It is a concept which could boost global seaborne trade by assisting economic progress in many countries. China’s 21st Century Maritime Silk Road has attracted great interest internationally, intensified by other possible impacts of the plan. During the past twelve months there has been progress, as well as setbacks, and the main features have become clearer.

Together with its land-route counterpart the Silk Road Economic Belt, the Maritime Silk Road forms part of China’s Belt and Road Initiative (B&RI), formerly referred to as One Belt One Road. This grand project has huge economic and strategic implications for the numerous countries involved. Just over a year ago interest was amplified by a conference of nations and organisations, hosted in Beijing by the Chinese government to explain and discuss the B&RI and encourage involvement. Since then there have been many news items about various aspects.

Assisting evaluation of the continuing process, two new analyses were published recently. These look specifically at the Maritime Silk Road part of the B&RI and cast a fresh light on how it is evolving, its effects and implications regionally and globally:

China’s Maritime Silk Road, Strategic and Economic Implications for the Indo-Pacific Region
Center for Strategic & International Studies (CSIS), Washington DC, March 2018, Nicholas Szechenyi (editor), Michael J Green, et al

Blue China: Navigating the Maritime Silk Road to Europe
European Council on Foreign Relations (ECFR), Policy Brief, London, April 2018,
Mathieu Duchatel and Alexandre Sheldon Duplaix

These analyses are offered by reputable think-tanks, featuring scholarly research. Although influenced by and reflecting to varying extents, respectively American and European viewpoints, valuable insights coupled with thought-provoking ideas and assessments are contained.

The principal rationale for the Belt & Road Initiative, as promoted by the Chinese government, is to improve connectivity between China and a broad band of Eurasian territory, mainly by upgrading and expanding transport and other infrastructure. Along the Maritime Silk Road, a route or routes extending from China through Southeast Asia, Oceania, the Indian Ocean, Middle East and East Africa into the Mediterranean Sea, enhancing port facilities is a particular focus. Previous studies have highlighted the need for greater investment in such infrastructure in many developing and emerging economies in this area.

Contrasting perceptions

Plans to strengthen connectivity are not the only aspect of the Maritime Silk Road attracting much attention. Political and strategic issues and implications are considerations for many countries involved or affected.

The CSIS analysis underlines the “growing questions about the economic viability and the geopolitical intentions behind China’s proposals” and asks whether port and other projects in the Indo-Pacific region are economic or military in nature. It concludes that MSR projects are neither purely military nor purely commercial and that China’s approach is “probably evolving”. A broadly international viewpoint is adopted in this evaluation; an overtly American perspective is not prominent in the report.

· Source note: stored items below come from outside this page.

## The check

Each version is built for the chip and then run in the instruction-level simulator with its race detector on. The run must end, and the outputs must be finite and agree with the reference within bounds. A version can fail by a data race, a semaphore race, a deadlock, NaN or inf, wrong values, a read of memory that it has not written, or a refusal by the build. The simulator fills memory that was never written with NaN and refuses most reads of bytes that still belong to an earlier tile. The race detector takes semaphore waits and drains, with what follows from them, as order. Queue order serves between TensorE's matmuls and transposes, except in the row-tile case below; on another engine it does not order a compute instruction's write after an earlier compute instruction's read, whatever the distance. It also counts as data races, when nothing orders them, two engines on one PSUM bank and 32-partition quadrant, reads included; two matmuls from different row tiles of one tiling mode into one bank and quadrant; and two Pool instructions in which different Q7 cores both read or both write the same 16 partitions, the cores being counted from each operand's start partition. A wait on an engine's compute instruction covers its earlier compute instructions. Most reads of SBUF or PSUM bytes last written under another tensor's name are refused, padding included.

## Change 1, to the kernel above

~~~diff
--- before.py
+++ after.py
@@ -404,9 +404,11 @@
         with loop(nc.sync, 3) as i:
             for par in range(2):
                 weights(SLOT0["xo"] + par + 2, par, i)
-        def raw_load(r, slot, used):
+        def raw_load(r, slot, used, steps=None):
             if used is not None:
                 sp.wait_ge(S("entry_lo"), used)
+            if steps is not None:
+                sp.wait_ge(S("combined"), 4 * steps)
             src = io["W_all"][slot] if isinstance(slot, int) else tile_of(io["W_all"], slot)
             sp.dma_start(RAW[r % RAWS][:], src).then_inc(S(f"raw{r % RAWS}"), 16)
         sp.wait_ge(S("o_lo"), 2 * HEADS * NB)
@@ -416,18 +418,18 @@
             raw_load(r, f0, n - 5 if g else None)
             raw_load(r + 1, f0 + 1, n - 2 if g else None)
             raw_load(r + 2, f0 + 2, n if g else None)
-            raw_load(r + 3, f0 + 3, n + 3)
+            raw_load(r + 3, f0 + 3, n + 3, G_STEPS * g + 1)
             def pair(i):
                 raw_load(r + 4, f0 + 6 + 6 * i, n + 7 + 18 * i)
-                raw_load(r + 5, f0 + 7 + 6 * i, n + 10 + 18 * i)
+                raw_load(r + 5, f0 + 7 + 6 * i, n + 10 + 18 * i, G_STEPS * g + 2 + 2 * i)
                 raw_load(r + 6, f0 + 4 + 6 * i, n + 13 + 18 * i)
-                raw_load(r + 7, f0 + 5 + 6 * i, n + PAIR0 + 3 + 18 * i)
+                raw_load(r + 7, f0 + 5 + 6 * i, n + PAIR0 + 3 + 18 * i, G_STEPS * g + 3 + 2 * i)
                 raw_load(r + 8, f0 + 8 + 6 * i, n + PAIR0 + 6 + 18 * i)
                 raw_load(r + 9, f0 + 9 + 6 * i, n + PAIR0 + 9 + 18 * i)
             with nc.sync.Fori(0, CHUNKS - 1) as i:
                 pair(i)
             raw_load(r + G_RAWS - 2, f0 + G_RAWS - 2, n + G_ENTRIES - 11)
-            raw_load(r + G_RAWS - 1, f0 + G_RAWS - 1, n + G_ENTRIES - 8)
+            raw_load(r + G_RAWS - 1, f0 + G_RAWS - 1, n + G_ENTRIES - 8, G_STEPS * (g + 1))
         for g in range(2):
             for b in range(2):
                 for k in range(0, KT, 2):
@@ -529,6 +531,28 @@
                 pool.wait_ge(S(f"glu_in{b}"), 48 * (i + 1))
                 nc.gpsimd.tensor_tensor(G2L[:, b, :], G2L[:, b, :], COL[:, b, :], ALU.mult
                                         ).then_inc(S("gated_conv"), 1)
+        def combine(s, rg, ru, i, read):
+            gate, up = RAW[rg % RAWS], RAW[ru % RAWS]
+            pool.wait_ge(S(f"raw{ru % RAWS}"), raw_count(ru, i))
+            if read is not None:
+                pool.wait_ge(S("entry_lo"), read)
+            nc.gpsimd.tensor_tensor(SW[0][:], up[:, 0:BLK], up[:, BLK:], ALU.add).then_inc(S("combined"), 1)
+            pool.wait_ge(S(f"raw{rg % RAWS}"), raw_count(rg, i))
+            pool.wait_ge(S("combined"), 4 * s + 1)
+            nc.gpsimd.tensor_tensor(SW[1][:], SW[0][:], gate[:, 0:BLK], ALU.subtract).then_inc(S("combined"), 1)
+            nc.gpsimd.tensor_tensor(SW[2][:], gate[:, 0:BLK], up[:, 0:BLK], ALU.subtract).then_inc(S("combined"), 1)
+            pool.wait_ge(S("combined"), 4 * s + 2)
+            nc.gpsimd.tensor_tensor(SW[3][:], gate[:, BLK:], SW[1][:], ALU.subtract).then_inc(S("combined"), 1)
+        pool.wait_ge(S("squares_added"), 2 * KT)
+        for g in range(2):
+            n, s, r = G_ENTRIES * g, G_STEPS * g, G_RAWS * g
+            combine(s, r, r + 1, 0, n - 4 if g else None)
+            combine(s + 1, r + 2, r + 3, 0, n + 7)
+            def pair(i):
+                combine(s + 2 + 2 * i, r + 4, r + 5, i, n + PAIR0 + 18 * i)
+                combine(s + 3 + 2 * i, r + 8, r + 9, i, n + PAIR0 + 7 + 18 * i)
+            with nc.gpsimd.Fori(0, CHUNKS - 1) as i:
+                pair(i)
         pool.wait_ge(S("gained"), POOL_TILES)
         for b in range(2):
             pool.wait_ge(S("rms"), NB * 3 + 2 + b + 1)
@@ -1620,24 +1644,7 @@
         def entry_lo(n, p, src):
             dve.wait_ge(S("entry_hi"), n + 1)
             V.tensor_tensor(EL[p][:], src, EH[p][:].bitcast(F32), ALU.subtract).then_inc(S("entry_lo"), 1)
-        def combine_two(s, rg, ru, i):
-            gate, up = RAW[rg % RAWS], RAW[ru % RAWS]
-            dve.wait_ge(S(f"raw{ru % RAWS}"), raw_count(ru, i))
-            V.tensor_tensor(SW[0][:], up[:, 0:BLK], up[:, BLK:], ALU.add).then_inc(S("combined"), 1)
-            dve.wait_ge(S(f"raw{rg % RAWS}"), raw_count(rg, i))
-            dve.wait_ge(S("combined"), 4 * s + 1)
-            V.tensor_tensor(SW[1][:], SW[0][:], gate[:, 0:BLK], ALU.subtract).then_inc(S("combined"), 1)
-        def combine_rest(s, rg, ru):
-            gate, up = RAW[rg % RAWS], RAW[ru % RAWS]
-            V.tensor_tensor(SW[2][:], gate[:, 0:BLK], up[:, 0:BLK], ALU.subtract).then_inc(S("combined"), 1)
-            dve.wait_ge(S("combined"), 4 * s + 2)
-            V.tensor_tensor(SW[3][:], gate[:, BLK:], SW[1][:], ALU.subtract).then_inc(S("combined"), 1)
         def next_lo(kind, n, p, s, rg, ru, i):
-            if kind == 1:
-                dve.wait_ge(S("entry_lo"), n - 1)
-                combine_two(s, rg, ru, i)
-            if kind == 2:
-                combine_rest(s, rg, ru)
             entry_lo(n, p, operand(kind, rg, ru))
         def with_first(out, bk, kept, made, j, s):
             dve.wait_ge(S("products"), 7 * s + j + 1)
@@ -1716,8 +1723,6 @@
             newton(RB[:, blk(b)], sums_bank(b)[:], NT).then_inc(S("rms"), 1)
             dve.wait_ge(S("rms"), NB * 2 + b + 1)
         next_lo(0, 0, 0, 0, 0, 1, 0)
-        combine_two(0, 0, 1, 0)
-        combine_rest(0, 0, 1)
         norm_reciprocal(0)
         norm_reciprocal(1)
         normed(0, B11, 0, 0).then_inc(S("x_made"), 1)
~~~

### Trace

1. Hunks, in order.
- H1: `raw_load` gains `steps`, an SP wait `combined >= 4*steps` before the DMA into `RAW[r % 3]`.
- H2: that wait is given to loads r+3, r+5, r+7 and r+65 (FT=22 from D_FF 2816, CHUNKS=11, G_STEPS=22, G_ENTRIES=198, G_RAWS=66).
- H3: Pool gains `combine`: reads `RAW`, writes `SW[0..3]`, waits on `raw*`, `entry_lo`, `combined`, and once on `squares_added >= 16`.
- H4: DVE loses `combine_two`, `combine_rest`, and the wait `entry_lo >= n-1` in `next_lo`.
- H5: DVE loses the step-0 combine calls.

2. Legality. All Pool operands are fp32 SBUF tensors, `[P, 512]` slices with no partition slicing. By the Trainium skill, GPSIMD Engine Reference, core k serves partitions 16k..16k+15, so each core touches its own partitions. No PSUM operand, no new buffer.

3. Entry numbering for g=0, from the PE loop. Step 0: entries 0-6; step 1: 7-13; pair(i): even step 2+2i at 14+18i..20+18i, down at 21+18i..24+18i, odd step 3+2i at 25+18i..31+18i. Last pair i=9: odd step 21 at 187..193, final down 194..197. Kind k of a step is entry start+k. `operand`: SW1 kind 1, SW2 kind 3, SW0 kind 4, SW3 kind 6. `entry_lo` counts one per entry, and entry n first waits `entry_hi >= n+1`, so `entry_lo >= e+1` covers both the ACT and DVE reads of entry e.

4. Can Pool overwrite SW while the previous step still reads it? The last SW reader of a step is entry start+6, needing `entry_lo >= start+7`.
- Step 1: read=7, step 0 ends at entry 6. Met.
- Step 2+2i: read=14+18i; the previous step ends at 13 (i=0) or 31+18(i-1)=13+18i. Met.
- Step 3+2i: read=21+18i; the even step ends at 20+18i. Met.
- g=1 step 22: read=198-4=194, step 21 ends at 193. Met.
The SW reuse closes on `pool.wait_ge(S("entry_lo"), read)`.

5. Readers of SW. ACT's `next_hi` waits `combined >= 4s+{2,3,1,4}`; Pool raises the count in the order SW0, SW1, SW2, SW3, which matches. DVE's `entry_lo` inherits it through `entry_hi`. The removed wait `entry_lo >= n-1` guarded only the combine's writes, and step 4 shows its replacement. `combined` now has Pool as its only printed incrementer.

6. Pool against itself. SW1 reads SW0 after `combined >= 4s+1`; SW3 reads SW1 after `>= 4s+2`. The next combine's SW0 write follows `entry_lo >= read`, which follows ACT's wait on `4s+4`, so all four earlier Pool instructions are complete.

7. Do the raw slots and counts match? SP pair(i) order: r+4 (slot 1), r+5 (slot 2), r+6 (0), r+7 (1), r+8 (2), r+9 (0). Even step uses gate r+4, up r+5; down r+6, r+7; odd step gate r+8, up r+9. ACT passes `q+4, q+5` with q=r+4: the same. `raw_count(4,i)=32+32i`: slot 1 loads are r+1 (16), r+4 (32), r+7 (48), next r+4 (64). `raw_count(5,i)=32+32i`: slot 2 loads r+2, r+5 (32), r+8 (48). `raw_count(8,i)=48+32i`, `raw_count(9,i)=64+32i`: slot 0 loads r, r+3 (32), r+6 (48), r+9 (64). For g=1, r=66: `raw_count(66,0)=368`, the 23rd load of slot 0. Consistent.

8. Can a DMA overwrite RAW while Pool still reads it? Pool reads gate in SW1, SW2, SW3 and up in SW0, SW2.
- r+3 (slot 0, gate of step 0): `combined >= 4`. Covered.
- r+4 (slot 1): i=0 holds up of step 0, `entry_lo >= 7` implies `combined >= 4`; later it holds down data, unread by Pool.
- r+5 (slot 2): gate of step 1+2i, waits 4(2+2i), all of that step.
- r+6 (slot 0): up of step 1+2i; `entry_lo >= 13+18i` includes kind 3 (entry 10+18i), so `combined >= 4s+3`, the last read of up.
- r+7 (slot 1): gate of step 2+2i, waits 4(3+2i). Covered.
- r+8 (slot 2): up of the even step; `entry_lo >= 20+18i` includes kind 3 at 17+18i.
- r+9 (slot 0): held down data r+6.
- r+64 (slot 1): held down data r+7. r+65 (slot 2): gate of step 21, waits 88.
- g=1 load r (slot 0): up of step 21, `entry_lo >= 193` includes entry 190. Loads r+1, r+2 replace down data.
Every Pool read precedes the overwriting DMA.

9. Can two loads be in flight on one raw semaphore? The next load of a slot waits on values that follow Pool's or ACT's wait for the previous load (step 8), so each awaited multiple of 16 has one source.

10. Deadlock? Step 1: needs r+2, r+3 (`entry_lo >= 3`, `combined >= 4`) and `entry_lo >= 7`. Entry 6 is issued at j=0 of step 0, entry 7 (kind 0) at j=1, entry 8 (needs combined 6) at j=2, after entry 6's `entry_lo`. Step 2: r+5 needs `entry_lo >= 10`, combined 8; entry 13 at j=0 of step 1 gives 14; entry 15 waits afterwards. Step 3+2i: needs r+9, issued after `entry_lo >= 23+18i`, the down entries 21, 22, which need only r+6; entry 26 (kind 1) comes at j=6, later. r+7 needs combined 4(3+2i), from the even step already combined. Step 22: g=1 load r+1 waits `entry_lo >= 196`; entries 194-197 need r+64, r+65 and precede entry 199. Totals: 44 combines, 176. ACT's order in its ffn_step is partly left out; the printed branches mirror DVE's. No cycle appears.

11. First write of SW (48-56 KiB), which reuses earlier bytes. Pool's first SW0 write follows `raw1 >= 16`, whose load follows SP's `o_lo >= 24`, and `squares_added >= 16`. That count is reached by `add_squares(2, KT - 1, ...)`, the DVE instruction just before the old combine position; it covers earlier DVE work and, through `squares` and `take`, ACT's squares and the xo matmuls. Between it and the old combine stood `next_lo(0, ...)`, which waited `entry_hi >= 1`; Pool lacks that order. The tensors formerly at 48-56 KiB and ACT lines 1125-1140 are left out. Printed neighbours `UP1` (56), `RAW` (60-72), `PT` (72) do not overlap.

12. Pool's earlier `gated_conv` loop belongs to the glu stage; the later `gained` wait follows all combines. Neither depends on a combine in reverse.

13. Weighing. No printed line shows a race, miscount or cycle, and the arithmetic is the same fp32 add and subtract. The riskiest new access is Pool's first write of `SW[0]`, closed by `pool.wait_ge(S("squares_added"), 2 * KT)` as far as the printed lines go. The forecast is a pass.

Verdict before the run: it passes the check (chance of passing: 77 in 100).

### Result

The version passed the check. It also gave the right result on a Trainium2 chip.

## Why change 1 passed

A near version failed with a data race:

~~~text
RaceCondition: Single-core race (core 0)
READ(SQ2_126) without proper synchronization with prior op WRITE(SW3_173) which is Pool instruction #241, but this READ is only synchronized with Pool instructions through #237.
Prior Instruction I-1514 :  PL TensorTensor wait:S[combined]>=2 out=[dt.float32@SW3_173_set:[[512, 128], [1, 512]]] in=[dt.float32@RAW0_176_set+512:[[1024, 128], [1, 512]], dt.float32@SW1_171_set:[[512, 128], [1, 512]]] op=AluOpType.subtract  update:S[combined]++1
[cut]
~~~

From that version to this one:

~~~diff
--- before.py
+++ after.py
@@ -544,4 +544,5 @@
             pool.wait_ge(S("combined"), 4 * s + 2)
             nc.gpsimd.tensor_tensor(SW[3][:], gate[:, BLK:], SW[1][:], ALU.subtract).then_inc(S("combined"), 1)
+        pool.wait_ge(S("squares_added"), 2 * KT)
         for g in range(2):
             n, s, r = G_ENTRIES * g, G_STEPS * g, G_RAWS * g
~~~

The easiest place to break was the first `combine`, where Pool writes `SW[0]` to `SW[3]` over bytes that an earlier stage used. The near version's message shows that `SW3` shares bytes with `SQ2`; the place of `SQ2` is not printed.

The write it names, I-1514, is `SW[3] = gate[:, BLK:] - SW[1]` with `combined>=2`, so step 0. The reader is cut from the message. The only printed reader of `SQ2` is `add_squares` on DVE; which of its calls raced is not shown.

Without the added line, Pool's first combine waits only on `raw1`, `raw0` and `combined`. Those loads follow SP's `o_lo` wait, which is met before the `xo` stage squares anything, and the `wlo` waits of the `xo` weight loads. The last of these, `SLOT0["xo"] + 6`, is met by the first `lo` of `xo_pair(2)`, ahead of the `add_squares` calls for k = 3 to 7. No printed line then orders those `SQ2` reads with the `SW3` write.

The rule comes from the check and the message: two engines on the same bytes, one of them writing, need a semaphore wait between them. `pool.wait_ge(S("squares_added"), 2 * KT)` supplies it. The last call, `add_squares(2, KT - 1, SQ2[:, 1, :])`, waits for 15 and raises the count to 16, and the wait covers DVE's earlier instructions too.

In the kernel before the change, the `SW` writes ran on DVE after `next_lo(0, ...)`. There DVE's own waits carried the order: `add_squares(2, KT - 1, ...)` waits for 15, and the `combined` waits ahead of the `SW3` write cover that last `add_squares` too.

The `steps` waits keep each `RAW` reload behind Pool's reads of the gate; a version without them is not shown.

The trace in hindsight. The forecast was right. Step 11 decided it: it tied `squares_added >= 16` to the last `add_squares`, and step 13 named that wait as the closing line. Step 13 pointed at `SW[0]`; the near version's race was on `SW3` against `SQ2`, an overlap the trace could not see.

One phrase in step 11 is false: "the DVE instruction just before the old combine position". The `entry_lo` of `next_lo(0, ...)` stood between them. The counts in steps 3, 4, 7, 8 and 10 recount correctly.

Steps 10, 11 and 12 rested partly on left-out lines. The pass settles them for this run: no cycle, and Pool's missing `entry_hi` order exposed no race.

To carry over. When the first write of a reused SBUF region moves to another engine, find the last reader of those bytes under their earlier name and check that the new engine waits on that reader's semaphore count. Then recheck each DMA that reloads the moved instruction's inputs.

By contrast the ECFR study, as implied by its title, places a European perspective centrally. The tone is set at the outset when it is declared in the summary that “China’s Maritime Silk Road is about power and influence…” The study’s introduction section contends that “economics may be its main driver, but the Maritime Silk Road is also about naval power and international influence and forms part of (president) Xi Jinping’s broader national strategy”. This theme is pervasive throughout the report.

Perceptions of a European reluctance to endorse China’s project are emphasised in the ECFR study. According to the authors, the “romance of the Silk Road has won over few players in Western Europe”. Scepticism in Europe is explained as reflecting three influences: (a) an unconvincing argument by China about shared prosperity, (b) a prevailing sense that Europe will derive limited advantages from the MSR, and (c) divided European opinion about the entire Belt & Road Initiative. These influences have led to “passive scepticism”. The report does question whether this attitude is justifiable, but contends that the B&RI “is designed to help China tilt the global balance of power in its favour”.

Prominent infrastructure projects

Included in the CSIS report are detailed evaluations of three major port infrastructure projects sponsored by China along the Maritime Silk Road – Kyaukpyu (Myanmar), Hambantota (Sri Lanka) and Gwadar (Pakistan). Another major project on the same route – Chabahar (Iran), sponsored by India – is also examined because it is in close proximity to Gwadar and is often viewed as a manifestation of strategic competition between India and China.

Below are brief descriptions of the projects, derived from the CSIS study and from other sources.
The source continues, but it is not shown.